Rozbiórkę rozpoczęto w marcu 2017 roku, lecz w trakcie prac warszawski konserwator zabytków wstrzymał działania. Okazało się, że pierwotny szkielet - mimo poważnych zniszczeń z lutego 1979 roku - był oryginalną konstrukcją z lat 60. XX wieku. Wojewódzki konserwator uznał jednak ostatecznie, że rozbiórka jest zbyt zaawansowana na jej zaprzestanie, dlatego prace ruszyły dalej.

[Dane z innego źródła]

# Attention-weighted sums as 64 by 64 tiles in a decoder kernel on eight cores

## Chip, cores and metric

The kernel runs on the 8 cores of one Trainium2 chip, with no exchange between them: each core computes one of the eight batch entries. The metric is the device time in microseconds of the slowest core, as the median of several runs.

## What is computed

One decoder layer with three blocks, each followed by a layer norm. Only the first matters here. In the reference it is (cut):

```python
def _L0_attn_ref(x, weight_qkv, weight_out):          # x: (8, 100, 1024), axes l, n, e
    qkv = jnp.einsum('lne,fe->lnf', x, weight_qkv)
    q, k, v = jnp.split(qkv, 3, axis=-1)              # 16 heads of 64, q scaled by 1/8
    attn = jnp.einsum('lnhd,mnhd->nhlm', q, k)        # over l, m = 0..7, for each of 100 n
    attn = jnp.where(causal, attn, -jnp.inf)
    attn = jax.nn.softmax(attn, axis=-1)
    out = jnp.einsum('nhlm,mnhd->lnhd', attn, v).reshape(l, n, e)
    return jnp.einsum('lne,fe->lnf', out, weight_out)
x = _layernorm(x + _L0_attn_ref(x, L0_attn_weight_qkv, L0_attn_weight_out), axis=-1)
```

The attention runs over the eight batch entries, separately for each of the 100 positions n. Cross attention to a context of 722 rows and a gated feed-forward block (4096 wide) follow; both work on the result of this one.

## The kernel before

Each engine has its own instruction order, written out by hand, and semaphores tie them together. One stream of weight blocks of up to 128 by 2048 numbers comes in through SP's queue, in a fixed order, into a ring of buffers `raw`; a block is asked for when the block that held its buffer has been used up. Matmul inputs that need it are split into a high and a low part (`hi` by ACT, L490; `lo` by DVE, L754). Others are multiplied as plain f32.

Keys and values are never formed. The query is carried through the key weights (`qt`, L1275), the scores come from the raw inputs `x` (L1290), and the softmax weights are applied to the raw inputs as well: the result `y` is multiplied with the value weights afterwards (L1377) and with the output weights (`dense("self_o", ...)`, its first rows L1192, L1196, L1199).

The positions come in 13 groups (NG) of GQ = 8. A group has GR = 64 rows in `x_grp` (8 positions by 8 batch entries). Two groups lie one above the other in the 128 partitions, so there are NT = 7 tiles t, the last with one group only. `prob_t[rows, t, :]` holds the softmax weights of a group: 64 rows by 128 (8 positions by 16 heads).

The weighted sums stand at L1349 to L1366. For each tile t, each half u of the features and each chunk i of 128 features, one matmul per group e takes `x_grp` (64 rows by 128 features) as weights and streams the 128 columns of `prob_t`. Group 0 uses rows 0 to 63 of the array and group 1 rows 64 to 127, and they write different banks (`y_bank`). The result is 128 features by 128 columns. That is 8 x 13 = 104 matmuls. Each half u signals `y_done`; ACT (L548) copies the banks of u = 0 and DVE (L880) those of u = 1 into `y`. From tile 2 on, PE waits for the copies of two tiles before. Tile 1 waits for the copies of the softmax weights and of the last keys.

Nowy budynek - zbliżony wyglądem do oryginalnej bryły - otwarto ponownie 30 listopada 2019 roku. Po niemal trzech latach wyłączenia z użytku Rotundę powitano z pompą. Gmach urozmaiciło obsadzenie go 17,5 tys. roślin.
Według założeń projektantów parter i podziemia przeznaczono na użytek banku, piętro z kolei miała stanowić ogólnodostępna przestrzeń z kawiarnią. Ta działała jednak krótko, ponieważ najpierw jej funkcjonowanie utrudniła pandemia koronawirusa, a w lipcu 2021 roku PKO i operator zakończyli współpracę. Z lokalu rozpościerała się panorama na Pałac Kultury i Nauki oraz stołeczne wieżowce. Władze banku zachwalały podczas otwarcia, że wreszcie możliwe będą nie tylko spotkania "pod Rotundą", ale także "w Rotundzie". Pomysł jednak upadł. Obecnie - jak przekazali nam pracownicy oddziału - piętro stanowi "prywatną przestrzeń PKO".
Od strony Ściany Wschodniej wybudowano natomiast patio poświęcone wydarzeniom z 15 lutego 1979 roku. Na obniżonym względem gruntu skwerku, do którego prowadzą betonowe schody, znajduje się otulony roślinnością front. Na nim z kolei umieszczono specjalną tablicę, upamiętniającą 49 ofiar potwornej tragedii sprzed 45 lat. Największej katastrofy w powojennej Warszawie.